— Problem requirements —
Go through the records and report each line in which the word "ExitStack" occurs.

Stored items:
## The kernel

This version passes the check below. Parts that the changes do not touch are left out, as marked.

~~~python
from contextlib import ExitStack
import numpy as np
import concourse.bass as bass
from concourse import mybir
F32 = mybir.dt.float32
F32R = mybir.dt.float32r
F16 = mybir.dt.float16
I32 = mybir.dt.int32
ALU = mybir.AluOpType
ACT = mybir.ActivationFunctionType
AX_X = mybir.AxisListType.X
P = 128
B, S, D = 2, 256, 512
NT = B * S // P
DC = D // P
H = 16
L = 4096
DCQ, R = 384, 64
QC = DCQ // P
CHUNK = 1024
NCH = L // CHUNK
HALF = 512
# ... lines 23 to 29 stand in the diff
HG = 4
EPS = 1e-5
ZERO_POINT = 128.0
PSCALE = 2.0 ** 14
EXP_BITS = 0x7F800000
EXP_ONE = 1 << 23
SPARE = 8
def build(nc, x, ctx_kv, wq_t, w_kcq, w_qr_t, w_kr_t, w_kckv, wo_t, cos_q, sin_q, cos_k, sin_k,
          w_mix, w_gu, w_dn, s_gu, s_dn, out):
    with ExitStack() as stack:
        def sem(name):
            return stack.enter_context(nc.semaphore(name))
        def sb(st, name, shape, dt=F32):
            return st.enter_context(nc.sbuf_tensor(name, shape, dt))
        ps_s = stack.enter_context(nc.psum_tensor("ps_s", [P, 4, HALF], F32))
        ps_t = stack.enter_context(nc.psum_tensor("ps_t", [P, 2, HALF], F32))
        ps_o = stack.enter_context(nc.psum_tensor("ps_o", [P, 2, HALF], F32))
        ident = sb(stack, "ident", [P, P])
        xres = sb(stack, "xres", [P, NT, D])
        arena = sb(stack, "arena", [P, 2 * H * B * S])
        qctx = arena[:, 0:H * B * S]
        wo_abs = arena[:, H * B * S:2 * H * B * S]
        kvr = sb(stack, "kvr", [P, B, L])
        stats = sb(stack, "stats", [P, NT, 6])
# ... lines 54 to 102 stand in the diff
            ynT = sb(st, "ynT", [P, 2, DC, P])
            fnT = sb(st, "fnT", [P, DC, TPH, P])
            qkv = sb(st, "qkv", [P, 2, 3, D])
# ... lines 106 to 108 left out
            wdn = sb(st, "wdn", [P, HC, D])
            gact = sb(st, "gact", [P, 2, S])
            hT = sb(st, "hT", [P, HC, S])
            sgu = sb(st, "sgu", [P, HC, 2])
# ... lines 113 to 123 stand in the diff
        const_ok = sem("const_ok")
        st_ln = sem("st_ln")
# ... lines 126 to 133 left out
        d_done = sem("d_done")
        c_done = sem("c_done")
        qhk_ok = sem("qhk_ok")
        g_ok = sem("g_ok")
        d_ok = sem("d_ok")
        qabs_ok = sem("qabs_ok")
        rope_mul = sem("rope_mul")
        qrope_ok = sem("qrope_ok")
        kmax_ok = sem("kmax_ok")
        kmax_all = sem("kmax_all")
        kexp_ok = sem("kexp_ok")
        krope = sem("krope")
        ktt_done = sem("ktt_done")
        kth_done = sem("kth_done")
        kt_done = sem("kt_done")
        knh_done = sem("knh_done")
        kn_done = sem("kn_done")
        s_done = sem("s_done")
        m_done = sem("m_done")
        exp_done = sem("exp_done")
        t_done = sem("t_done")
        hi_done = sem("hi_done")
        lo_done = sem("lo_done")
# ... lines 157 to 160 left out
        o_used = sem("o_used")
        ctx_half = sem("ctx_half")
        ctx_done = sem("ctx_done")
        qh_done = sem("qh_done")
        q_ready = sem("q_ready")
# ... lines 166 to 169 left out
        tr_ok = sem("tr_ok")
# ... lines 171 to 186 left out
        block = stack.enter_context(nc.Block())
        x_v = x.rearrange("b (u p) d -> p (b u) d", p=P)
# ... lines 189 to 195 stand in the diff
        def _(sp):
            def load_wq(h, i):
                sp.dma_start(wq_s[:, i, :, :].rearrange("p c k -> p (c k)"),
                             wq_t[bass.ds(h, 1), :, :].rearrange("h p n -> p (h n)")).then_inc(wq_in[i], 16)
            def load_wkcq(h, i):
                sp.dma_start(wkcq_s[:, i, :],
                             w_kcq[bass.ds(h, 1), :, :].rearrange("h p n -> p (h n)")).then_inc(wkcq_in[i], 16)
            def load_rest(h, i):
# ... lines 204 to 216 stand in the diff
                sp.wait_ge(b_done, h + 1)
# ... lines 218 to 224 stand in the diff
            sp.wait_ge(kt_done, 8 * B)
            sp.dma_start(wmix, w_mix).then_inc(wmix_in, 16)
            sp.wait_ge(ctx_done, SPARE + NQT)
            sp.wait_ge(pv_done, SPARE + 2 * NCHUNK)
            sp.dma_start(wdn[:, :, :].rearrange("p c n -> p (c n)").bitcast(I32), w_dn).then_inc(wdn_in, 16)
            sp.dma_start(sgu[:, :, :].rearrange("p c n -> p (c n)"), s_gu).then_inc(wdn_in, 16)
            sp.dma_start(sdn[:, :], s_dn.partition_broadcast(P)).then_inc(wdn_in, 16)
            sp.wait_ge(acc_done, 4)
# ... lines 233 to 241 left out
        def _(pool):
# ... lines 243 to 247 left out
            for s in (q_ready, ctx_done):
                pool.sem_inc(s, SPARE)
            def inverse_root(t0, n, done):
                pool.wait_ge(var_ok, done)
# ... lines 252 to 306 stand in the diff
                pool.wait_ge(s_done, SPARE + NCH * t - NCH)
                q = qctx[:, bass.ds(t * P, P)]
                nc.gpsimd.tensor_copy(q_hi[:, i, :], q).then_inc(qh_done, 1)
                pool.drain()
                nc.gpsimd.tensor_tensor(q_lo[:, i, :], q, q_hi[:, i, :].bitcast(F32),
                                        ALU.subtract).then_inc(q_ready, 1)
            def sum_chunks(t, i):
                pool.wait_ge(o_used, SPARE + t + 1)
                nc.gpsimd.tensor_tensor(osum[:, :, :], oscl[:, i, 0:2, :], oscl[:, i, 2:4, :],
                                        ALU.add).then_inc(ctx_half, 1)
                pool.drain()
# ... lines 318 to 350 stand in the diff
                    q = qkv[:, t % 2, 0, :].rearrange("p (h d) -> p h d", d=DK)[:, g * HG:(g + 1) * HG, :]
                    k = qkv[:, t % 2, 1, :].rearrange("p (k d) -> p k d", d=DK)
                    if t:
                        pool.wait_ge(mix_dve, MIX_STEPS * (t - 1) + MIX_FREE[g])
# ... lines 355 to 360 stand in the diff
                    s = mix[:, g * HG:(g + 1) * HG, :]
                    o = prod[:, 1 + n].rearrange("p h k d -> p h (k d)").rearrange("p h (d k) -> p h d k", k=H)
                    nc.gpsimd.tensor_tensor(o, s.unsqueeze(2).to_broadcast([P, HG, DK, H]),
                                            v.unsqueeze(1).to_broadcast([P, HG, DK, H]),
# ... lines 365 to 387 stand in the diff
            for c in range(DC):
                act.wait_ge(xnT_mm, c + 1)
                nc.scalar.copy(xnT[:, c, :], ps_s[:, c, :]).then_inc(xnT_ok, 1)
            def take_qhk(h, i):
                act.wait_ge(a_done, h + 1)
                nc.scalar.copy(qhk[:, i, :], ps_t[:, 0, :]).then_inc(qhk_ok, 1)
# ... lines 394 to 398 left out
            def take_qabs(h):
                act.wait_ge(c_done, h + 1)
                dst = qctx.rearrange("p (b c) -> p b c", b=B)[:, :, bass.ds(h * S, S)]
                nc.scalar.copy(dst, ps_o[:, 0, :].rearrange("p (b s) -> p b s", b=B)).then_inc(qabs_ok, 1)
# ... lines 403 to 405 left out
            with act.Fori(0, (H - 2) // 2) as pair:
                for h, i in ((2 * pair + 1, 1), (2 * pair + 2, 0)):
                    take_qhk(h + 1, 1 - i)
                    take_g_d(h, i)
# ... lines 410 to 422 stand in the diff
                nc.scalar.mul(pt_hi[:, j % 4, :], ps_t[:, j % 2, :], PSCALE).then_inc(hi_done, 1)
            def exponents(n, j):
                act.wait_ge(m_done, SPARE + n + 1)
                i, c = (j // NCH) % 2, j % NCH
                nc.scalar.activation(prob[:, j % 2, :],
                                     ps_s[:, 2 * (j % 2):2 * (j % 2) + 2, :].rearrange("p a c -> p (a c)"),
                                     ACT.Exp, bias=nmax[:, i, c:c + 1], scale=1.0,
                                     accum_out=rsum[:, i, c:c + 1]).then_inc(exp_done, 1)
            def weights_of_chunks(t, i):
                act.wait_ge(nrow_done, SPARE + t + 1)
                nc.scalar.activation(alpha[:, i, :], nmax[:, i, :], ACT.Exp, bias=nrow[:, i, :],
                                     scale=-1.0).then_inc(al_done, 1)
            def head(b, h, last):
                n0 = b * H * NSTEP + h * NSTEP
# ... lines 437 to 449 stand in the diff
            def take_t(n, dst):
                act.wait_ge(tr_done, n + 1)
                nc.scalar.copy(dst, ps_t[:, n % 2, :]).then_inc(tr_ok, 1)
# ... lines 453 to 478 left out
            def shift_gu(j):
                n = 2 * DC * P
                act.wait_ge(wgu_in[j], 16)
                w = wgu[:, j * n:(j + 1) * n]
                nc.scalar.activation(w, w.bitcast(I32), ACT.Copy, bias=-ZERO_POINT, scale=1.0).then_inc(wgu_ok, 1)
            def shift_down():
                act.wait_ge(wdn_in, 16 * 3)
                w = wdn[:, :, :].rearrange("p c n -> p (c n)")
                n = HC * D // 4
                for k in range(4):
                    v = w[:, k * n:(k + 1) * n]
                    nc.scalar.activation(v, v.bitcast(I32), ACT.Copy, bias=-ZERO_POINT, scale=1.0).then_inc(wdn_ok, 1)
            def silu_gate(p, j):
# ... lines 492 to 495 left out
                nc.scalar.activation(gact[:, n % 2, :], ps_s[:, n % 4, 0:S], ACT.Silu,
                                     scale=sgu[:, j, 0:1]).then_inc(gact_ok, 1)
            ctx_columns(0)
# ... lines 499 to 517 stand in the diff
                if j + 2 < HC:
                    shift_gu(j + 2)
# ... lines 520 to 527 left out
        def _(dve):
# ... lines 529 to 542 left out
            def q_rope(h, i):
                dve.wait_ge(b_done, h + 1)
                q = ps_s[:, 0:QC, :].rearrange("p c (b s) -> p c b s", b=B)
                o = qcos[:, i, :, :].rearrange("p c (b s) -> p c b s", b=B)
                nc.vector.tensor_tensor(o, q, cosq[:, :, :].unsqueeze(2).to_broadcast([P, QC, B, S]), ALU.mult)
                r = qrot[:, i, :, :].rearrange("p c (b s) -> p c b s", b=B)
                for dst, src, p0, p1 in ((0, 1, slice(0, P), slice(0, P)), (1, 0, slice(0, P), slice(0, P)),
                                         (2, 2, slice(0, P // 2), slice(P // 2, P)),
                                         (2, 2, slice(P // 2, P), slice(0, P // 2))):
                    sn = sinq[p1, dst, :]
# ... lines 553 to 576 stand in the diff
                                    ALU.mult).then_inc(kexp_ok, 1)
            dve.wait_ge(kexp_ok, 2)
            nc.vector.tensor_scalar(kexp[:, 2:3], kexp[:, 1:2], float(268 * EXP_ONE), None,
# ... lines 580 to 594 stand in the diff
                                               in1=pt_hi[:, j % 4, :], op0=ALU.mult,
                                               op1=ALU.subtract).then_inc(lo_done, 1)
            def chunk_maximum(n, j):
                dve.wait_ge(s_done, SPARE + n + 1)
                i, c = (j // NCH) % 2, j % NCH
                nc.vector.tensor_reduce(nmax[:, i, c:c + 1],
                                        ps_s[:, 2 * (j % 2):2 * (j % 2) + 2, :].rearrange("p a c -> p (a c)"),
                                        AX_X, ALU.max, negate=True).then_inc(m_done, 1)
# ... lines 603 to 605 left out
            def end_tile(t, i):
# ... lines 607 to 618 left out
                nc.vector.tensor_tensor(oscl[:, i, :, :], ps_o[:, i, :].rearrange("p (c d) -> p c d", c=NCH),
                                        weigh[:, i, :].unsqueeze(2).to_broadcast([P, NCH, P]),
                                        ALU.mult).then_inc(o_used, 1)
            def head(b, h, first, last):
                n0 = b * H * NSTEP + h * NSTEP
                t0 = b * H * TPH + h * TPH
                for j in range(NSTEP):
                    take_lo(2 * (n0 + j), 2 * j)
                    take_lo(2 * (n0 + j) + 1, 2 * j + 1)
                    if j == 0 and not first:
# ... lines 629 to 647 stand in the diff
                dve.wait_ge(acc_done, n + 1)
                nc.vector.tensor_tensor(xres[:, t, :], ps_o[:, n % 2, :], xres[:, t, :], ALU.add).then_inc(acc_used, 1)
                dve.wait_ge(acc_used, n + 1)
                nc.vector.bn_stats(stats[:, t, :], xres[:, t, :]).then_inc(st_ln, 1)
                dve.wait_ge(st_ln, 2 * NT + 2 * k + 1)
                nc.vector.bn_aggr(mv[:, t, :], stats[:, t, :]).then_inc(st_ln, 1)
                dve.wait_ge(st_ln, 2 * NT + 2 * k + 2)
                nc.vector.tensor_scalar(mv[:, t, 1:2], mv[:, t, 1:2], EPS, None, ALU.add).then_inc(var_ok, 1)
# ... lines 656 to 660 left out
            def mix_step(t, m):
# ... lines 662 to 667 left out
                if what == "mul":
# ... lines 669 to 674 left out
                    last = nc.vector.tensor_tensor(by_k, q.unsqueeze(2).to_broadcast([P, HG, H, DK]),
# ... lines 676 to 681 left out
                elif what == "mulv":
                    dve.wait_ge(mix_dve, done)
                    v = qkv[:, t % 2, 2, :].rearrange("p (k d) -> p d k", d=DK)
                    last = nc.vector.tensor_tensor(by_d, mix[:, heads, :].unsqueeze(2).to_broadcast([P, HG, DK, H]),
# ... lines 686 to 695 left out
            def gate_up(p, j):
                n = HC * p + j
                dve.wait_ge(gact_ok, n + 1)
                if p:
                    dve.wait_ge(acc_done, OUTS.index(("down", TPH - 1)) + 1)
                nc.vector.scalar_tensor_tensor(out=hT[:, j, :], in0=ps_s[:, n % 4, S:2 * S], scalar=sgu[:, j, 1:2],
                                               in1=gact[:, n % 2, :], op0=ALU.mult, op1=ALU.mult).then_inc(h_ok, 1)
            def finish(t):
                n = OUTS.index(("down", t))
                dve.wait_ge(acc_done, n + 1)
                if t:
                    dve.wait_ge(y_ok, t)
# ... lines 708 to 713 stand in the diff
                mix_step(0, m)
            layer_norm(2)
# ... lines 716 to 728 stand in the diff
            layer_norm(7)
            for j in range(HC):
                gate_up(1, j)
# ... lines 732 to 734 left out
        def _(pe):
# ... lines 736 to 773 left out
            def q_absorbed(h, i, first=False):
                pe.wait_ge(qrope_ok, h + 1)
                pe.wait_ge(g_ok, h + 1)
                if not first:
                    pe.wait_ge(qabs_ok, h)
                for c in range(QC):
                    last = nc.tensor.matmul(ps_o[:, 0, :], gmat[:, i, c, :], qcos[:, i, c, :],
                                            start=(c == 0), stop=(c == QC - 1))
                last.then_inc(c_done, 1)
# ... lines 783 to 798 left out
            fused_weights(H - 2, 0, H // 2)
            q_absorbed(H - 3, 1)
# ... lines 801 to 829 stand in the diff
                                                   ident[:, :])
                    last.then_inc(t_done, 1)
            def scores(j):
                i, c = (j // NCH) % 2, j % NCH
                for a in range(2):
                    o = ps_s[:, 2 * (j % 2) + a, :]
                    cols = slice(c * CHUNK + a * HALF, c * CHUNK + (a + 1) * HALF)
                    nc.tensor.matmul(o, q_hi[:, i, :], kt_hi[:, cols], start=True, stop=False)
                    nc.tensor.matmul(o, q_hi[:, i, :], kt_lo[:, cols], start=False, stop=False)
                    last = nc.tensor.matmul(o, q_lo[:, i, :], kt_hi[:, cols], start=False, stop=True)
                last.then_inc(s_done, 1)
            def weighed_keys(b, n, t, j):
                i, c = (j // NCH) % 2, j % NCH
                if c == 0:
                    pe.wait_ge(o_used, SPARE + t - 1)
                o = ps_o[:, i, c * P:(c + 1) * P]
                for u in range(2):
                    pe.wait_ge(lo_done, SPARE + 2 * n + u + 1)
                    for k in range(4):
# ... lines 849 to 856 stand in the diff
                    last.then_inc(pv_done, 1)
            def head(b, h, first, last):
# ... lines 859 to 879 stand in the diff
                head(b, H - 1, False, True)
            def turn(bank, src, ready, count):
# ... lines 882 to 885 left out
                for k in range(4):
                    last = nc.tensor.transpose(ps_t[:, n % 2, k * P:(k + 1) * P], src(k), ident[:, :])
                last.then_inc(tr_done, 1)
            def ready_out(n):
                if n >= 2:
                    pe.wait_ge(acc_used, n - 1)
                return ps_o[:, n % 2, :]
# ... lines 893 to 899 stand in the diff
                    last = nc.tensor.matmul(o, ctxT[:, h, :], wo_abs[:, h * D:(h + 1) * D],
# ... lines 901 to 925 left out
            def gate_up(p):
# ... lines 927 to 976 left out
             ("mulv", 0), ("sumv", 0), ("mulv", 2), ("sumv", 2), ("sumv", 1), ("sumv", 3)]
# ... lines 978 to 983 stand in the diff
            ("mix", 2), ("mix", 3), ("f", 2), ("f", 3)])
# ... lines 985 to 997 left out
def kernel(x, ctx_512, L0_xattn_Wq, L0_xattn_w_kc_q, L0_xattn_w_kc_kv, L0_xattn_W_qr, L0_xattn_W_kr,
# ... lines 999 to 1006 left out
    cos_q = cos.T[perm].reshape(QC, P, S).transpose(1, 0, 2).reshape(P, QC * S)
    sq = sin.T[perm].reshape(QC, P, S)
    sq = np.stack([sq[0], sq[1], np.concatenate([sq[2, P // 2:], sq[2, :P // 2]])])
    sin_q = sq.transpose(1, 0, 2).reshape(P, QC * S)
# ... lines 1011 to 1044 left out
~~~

— Result below —
from contextlib import ExitStack
    with ExitStack() as stack:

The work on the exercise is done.